In the hot-dogs-and-brain-cancer data: in the largest study, the control population is on average much better educated than the case group. This is almost certainly due to recruitment — when you go to recruit people to be in studies, better-educated people are more likely to volunteer. What the authors find is that the control group is less likely to do things like eat hot dogs, and more likely to take vitamins. One possibility is that these behaviors are associated with pediatric brain cancer. But another, in my view much more plausible, explanation is that these behaviors are associated with education, and the difference in the sample is explaining what we see.

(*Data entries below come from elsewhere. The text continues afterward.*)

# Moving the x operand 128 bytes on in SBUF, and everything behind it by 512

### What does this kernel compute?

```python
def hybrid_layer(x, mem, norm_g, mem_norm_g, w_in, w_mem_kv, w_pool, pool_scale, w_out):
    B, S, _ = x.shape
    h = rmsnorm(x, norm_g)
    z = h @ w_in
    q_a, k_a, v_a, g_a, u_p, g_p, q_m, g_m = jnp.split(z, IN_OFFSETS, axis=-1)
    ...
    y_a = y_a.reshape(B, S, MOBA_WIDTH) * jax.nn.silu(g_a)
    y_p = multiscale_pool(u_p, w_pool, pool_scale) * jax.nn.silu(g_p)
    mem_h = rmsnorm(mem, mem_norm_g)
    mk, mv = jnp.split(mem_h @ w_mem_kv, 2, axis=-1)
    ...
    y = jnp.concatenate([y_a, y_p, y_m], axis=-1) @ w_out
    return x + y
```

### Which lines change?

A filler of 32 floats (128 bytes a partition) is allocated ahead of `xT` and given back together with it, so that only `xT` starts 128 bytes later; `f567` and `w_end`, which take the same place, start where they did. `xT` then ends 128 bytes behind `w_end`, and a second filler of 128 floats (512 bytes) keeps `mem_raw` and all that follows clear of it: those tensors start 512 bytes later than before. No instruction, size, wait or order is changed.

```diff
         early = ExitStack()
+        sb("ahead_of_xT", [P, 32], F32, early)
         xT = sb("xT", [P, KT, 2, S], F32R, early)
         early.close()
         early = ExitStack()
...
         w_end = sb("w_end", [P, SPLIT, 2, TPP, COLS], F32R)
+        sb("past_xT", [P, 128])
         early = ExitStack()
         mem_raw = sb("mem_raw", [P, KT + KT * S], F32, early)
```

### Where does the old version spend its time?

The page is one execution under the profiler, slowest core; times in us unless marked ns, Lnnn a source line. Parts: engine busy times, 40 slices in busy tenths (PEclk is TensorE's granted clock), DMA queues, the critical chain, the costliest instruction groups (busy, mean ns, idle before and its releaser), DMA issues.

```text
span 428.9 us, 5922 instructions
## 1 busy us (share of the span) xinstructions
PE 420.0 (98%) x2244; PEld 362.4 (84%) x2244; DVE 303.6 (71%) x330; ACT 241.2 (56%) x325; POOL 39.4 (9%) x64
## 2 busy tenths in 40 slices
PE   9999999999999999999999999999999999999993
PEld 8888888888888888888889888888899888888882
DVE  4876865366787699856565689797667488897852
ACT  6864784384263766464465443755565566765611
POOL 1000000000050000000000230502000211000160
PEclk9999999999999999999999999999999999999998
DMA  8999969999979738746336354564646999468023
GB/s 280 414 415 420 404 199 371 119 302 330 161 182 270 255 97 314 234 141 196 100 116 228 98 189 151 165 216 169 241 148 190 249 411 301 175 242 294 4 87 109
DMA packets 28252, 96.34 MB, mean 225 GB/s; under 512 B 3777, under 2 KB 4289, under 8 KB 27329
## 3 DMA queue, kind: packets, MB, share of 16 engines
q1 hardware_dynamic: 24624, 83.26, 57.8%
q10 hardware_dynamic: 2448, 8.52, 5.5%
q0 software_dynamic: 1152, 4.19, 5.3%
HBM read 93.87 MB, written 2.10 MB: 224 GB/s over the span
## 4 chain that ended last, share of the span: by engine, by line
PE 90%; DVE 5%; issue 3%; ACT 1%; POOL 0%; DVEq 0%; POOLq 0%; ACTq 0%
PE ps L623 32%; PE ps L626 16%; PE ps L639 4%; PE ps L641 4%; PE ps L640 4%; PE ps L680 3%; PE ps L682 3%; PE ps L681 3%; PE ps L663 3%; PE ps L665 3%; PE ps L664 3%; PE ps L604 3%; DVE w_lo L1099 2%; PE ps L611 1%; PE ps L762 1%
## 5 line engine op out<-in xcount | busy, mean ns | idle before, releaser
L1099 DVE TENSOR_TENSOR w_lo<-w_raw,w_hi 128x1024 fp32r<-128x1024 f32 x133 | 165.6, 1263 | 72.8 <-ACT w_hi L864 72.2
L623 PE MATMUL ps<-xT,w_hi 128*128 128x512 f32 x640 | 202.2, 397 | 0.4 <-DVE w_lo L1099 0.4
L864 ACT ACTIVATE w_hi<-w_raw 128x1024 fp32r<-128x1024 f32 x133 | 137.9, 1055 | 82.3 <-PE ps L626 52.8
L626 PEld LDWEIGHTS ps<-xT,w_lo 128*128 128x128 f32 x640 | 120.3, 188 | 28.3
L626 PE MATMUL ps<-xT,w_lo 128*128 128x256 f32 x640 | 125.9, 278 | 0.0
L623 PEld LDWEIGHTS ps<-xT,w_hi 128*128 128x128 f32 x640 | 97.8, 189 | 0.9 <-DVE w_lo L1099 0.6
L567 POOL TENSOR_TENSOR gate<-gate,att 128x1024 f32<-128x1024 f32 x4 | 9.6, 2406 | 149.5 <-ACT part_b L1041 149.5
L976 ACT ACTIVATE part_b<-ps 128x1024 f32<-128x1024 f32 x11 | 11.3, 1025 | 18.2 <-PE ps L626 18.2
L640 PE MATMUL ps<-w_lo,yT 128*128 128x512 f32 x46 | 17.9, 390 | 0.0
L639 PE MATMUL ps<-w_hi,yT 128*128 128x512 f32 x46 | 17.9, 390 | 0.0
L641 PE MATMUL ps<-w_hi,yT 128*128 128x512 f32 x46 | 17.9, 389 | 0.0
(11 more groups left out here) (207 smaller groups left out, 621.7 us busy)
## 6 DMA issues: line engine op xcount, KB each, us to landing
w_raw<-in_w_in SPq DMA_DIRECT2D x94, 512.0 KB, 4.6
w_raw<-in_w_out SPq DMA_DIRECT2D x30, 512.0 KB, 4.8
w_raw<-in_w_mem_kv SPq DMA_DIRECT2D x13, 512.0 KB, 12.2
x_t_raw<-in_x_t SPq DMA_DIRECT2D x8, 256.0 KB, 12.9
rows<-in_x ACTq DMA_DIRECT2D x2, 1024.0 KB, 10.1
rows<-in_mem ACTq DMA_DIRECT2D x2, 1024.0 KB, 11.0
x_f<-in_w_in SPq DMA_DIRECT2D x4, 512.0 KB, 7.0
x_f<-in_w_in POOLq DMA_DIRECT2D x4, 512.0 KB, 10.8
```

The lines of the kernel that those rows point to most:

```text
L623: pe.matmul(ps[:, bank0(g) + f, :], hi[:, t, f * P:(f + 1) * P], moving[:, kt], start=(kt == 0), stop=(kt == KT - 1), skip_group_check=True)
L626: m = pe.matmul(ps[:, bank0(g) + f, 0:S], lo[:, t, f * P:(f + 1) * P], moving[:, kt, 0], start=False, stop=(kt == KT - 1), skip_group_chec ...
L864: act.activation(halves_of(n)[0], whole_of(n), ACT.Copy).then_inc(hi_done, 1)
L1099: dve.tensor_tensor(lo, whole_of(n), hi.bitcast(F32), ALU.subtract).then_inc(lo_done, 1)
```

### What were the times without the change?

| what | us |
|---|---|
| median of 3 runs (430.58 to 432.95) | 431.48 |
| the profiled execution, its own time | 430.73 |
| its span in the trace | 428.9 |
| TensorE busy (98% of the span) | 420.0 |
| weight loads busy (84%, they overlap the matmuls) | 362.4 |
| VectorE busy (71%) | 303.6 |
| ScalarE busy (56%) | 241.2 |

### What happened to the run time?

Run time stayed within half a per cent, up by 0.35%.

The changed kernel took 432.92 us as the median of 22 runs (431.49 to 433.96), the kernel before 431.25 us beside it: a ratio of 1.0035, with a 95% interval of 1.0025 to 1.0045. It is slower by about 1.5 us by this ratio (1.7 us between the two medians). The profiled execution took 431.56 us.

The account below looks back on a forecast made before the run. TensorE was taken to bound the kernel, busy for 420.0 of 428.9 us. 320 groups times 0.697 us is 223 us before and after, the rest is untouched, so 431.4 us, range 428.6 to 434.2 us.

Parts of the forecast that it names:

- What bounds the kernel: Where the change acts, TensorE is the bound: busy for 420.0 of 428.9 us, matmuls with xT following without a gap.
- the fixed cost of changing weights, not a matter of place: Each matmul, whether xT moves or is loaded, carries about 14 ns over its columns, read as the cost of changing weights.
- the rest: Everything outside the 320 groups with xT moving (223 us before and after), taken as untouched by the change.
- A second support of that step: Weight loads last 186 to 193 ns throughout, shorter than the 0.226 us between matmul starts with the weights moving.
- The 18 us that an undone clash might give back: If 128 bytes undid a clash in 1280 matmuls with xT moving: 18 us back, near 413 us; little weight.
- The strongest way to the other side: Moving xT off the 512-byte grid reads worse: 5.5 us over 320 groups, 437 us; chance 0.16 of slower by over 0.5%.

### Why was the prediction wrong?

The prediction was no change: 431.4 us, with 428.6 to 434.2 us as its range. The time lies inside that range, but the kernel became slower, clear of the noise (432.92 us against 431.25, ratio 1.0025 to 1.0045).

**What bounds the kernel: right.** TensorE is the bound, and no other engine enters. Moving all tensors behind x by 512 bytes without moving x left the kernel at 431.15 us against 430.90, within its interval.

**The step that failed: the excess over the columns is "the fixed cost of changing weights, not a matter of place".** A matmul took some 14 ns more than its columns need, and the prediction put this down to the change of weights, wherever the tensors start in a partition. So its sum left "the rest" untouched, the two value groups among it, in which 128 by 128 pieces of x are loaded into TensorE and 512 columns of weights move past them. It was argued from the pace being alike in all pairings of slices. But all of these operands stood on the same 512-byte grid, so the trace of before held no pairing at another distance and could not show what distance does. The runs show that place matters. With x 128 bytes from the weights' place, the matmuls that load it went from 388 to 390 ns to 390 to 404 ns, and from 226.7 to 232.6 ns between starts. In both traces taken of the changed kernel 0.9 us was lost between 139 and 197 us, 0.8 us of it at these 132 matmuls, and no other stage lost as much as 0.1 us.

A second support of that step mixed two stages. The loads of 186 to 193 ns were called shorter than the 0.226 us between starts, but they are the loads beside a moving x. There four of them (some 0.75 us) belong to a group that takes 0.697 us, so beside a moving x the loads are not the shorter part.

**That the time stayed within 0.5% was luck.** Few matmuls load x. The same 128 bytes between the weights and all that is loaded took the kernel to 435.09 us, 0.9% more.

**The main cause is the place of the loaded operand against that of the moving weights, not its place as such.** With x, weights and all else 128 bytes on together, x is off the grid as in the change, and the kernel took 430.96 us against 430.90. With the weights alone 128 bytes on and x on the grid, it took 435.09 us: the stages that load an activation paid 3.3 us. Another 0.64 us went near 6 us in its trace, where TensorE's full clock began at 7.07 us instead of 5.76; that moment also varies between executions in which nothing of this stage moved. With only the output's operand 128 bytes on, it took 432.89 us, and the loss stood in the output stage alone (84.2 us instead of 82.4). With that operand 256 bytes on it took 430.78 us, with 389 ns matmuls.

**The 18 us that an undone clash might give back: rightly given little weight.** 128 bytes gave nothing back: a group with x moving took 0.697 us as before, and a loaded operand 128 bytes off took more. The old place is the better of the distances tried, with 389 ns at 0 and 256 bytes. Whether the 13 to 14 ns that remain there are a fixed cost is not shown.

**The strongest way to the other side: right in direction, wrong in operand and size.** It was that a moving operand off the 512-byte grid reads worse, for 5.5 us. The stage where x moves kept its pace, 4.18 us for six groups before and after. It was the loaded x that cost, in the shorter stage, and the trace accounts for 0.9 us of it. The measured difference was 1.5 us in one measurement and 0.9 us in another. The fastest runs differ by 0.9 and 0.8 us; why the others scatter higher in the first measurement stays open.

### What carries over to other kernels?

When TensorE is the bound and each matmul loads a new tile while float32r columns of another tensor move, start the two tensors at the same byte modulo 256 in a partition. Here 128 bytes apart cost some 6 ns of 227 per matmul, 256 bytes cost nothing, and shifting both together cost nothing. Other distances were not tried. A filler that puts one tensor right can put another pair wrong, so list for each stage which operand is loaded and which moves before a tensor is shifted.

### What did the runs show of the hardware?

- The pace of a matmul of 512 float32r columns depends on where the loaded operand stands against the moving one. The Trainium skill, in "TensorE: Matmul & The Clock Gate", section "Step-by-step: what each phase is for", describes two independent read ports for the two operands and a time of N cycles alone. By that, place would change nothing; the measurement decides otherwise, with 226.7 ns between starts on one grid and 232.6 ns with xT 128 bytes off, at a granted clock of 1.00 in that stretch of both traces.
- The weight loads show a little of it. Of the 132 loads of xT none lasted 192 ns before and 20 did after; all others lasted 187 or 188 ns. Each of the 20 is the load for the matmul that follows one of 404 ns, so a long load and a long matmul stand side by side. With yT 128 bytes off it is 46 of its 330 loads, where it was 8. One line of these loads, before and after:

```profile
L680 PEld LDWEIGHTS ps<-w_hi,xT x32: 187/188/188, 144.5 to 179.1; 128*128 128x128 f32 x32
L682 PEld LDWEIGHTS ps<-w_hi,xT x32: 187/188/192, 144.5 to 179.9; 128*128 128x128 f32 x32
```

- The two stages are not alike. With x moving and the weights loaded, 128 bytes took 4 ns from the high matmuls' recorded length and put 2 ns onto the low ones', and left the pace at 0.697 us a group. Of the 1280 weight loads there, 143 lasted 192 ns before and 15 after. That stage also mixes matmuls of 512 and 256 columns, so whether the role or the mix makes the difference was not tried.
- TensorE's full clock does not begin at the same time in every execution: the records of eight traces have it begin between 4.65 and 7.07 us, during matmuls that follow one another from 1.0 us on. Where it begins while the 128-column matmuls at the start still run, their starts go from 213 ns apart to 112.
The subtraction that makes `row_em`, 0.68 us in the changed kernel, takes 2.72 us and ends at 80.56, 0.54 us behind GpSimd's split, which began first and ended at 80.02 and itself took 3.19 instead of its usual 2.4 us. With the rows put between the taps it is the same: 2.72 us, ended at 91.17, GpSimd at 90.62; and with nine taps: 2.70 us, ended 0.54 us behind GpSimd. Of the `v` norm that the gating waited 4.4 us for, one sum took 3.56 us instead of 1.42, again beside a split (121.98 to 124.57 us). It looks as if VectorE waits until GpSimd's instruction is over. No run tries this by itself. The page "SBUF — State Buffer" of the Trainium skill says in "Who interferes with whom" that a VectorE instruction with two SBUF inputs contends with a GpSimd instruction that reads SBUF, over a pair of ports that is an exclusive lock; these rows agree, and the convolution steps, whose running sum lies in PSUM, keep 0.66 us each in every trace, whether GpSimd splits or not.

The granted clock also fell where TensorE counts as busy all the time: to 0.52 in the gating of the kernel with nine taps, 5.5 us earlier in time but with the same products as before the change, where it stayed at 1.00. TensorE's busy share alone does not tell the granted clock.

These issues arise here even though parental education and childhood brain cancer have no clear reason to be linked. It’s not that there are other behaviors we need to control for; it’s that the entire exercise is flawed based on participant selection.

It is possible to do a study like this in a way that is more believable. In Cribsheet I talk about one study of the link between breastfeeding and SIDS deaths that I think is compelling. In this study, the “cases” are infants who died of SIDS. The study takes place in the U.K., where home-visiting nurses visit parents post-birth. The authors use as controls the infants who are in the same nurse home-visiting rotation. In this way, they are really pulling from the same sample. To be clear: this study still has all the problems of correlation and causation, but it does not also have the differential sample problem (the authors do not find links between breastfeeding and SIDS in this study).

Case-control studies have a number of other potential problems. One issue is the difficulty for people of recalling behaviors that occurred in the past (i.e. how often you ate hot dogs while pregnant seven years ago) and the possibility that this recall may be influenced by your group. If you think that hot dogs cause brain cancer, maybe you over-remember your consumption. It’s hard to evaluate these issues, and they vary across designs.

Bottom line: Sometimes case-control studies are the only option, but they should be interpreted with extreme caution.

Second bottom line: It is fine to eat hot dogs in pregnancy.